Even when car buyers have opted not to shell out the extra money for a hybrid, they have been choosing smaller cars. For example, General Motors (GM -0.04%) saw sales of its subcompact cars (Sonic, Aveo, and Spark) more than double in 2012 compared with 2011. Lastly, on a like-for-like basis, fuel efficiency in cars and trucks is improving, as high gas mileage is now a major selling point. As a result, the fuel efficiency of new vehicles sold in the U.S. improved by about 20% from 2007 to 2012.

Will it be enough?
Oil demand is thus stagnant in the U.S. -- and most other OECD countries -- as the effects of modest GDP growth are offset by efficiency improvements. Meanwhile, U.S. oil production is growing rapidly because of the shale revolution. The net result is that U.S. crude oil imports have dropped by 13% year to date, from an average of 8.84 million bpd in 2012 to an average of 7.68 million bpd in 2013.

Oil bulls generally argue that modest production increases and stagnant demand in the developed world will be easily offset by surging demand in the developing world, leading to higher prices. China is the most frequently cited example of a large, expanding economy with a rapidly growing need for oil. Indeed, in the past decade or so, China's oil demand has exploded, growing from around 5 million bpd in 2001 to more than 10 million bpd last year.

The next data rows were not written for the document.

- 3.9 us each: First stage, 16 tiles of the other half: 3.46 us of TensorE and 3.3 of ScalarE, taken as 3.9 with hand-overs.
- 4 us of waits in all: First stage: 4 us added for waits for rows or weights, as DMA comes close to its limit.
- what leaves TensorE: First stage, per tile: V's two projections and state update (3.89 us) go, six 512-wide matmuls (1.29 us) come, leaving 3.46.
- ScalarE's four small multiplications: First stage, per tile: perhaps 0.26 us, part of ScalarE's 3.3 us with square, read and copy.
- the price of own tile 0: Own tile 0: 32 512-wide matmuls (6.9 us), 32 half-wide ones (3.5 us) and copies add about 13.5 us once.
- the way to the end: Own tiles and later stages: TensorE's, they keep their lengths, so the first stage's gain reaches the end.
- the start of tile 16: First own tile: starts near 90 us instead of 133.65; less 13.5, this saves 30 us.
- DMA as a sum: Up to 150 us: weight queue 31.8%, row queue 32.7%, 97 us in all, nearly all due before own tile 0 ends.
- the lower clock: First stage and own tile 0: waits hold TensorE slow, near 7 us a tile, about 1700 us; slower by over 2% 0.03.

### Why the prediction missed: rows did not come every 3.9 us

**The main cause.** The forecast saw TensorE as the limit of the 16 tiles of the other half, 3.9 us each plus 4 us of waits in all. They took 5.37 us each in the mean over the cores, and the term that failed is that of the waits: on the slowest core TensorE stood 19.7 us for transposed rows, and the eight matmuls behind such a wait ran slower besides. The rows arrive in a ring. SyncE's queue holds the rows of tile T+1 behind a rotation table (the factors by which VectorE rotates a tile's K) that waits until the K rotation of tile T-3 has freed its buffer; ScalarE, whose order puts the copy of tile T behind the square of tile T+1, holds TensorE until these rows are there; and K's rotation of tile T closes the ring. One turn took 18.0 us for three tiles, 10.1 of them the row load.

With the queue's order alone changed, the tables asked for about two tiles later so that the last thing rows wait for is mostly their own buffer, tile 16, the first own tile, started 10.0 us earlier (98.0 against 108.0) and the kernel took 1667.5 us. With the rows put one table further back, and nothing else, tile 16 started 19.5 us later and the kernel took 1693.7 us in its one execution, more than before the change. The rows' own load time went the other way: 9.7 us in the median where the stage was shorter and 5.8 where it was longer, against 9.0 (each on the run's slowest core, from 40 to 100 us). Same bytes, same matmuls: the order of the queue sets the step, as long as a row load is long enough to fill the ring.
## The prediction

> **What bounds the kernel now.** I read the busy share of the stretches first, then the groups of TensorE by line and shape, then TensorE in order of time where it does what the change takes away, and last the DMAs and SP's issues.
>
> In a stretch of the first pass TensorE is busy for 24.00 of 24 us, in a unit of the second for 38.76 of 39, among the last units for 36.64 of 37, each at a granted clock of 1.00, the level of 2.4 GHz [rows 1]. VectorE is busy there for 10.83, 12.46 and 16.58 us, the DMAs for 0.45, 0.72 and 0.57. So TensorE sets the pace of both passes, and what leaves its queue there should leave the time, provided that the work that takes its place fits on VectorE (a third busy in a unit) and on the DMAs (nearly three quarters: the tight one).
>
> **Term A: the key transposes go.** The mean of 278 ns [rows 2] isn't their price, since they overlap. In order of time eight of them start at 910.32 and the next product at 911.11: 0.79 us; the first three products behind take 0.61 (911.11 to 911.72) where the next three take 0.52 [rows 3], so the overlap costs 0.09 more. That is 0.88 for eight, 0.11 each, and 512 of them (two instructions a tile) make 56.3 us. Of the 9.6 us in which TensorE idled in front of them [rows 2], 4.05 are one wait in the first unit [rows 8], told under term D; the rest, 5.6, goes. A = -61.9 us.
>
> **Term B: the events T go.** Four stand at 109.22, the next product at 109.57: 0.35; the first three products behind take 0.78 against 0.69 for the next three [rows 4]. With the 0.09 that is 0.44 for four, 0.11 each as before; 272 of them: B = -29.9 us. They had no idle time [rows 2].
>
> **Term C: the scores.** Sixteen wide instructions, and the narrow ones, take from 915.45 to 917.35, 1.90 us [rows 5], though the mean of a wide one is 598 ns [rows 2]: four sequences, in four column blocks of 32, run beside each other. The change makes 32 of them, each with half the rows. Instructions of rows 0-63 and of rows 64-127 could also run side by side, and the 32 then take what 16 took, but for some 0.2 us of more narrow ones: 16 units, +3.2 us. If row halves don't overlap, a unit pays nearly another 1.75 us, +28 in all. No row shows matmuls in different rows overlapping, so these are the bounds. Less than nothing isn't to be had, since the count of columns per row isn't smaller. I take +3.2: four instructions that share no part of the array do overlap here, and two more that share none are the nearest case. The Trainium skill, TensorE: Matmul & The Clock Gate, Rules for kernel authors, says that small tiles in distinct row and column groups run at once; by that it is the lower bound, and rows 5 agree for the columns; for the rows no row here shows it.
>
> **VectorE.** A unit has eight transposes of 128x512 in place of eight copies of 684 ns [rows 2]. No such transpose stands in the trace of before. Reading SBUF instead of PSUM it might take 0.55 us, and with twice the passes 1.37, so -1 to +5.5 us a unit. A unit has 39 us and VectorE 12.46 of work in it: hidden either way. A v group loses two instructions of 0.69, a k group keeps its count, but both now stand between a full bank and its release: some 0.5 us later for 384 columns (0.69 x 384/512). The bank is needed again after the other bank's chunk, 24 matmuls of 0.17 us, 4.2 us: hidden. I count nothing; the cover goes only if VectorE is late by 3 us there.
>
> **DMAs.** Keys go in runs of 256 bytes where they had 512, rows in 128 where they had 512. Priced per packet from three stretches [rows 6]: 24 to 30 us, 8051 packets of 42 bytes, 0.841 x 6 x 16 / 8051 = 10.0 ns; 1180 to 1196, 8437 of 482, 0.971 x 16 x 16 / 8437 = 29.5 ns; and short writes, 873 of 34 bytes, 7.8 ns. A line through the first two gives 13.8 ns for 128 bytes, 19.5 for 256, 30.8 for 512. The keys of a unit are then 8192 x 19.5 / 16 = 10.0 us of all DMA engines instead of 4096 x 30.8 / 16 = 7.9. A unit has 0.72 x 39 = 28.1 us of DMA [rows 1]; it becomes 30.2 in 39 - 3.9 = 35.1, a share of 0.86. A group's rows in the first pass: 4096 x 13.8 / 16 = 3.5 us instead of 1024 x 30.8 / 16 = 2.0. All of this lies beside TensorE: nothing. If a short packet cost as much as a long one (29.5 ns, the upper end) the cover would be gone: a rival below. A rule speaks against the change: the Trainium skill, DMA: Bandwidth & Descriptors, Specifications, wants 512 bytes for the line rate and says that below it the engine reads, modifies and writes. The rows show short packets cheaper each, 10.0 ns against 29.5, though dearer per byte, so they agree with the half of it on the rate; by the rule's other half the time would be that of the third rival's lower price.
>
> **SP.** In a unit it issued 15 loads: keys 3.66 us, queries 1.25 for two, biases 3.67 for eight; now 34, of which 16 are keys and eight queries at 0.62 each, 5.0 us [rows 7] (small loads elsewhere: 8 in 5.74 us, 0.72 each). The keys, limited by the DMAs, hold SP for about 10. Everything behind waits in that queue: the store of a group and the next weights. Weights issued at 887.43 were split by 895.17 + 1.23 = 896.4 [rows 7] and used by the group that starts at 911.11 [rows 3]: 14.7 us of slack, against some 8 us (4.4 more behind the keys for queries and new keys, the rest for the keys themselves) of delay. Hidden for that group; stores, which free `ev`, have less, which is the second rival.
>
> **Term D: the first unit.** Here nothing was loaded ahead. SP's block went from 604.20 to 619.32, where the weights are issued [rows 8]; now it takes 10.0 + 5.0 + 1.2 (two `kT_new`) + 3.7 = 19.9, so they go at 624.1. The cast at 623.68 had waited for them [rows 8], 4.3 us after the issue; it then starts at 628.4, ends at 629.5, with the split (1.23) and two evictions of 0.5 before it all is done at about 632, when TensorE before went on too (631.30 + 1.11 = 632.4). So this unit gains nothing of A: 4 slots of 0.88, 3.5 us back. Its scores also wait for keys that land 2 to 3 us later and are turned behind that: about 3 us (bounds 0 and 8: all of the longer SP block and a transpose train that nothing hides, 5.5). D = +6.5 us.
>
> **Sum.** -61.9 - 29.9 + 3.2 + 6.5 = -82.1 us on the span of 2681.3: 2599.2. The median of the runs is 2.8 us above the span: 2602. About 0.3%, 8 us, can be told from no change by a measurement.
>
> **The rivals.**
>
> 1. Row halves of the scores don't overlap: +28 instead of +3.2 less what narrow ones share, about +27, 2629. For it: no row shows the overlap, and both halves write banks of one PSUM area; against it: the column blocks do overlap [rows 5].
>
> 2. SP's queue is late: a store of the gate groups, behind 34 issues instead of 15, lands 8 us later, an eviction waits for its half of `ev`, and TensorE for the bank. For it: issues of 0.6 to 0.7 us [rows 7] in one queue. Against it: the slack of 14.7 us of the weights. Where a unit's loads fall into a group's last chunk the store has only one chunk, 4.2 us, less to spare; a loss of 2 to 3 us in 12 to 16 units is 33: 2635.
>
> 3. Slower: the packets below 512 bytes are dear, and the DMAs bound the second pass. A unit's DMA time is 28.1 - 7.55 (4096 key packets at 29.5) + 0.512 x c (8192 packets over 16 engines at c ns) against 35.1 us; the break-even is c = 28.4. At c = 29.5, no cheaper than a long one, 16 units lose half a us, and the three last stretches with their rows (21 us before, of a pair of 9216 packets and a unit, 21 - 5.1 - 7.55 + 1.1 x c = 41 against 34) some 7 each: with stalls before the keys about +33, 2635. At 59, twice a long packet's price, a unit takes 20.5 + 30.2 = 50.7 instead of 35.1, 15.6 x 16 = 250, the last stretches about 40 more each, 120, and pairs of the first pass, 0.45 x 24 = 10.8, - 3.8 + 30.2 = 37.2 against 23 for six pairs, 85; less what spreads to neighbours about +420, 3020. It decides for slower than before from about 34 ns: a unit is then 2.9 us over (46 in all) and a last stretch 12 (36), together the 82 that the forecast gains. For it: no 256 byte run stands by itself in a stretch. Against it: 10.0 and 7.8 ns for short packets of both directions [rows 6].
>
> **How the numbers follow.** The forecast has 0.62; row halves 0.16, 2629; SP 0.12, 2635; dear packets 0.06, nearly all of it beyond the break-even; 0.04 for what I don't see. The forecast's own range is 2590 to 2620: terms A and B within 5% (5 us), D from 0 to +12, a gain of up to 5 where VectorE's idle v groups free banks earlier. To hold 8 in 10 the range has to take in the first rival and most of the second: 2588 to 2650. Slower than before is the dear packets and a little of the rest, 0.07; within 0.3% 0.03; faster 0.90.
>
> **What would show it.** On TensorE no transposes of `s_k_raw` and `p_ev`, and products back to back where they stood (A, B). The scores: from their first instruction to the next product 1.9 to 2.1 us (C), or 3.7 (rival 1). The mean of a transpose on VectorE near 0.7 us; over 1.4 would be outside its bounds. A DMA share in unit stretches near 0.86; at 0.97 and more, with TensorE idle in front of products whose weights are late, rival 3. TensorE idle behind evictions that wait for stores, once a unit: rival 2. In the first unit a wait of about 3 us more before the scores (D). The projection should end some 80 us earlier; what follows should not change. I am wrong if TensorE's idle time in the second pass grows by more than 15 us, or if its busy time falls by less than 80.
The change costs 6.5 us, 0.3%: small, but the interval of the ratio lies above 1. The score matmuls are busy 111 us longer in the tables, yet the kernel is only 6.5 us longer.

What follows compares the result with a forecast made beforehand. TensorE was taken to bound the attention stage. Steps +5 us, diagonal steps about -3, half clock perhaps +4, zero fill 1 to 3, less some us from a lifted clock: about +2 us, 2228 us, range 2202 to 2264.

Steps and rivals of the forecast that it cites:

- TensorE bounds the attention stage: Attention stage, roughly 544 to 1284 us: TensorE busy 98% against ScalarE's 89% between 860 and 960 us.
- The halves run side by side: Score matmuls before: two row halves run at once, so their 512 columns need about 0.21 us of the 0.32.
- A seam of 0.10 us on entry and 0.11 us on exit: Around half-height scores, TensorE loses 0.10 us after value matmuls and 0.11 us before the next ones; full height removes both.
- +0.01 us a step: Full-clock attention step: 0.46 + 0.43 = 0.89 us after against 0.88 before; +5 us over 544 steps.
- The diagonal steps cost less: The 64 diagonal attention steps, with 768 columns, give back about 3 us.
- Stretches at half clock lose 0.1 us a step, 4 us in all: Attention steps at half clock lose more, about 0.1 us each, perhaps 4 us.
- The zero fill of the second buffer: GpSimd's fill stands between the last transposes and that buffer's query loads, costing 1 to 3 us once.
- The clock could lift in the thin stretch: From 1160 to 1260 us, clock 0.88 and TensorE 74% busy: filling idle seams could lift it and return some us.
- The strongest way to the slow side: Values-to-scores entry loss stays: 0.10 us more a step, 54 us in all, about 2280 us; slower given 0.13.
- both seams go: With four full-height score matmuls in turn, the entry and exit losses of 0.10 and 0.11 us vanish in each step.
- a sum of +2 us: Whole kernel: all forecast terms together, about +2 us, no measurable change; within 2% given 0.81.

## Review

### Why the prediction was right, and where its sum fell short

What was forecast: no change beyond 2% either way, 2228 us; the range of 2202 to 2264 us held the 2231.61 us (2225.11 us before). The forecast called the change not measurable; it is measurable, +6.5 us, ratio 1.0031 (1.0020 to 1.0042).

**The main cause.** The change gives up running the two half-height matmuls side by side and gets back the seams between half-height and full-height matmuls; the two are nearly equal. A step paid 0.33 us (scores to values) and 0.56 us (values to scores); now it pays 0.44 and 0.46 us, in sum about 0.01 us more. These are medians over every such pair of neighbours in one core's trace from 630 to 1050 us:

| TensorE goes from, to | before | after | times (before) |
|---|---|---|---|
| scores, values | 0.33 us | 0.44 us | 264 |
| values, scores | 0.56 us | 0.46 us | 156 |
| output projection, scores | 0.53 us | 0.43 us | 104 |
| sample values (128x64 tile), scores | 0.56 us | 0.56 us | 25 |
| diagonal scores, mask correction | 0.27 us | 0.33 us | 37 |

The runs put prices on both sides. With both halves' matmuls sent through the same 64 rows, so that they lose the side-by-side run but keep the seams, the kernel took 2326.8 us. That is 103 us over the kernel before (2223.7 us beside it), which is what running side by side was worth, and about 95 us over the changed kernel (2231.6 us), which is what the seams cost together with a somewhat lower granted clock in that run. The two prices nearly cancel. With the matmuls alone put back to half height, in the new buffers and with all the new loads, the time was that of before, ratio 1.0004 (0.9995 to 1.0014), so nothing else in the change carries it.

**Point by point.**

Yet the onset of high oil prices has provided a strong motivation for efficiency in China and other developing countries, not just in slow-growing OECD nations. China's oil consumption is expected to grow by just 4% -- 420,000 bpd -- this year. This growth will "soak up" less than half of the drop in U.S. imports. U.S. oil production in 2018 is expected to be approximately 3.9 million bpd higher than in 2012, meaning that there is plenty of room for declining U.S. oil imports to continue offsetting growth in China and elsewhere.

In short, stagnant demand and increasing supply in the OECD countries, particularly the U.S. and Canada, should be sufficient to offset demand growth in the developing world for at least five more years. Beyond that, the "shale revolution" will probably be exported to other countries that still rely on conventional drilling techniques today. While brief supply interruptions may cause price spikes now and again, oil prices will tend to be stagnant (or even trend lower) for the foreseeable future.

Foolish bottom line
When oil soared past $100 a barrel in 2008, global oil supplies were very tight. At the peak, in July 2008, the IEA assessed OPEC's effective spare capacity at just 1.5 million bpd. That figure has now risen to more than 3.7 million bpd, indicating a much more benign supply-demand balance.

The main reason for this shift is that we needed sustained high oil prices to change consumer behavior -- e.g., driving less often and preferring more fuel-efficient cars -- and to justify new (and more expensive) drilling techniques such as hydraulic fracturing. Now that oil prices have hovered near $100 for some time, supply growth has picked up again while demand is stagnant. Even demand growth in China has paled in comparison with U.S. supply increases.

I'll close with one more piece of corroborating evidence. While December 2013 Brent crude futures recently traded for approximately $103 a barrel, December 2019 Brent futures traded for less than $89. Conventional wisdom may say that oil prices will skyrocket sooner or later, but the market is telling us otherwise. Don't underestimate the power of efficiency gains and new drilling techniques to keep oil prices in check for many years to come.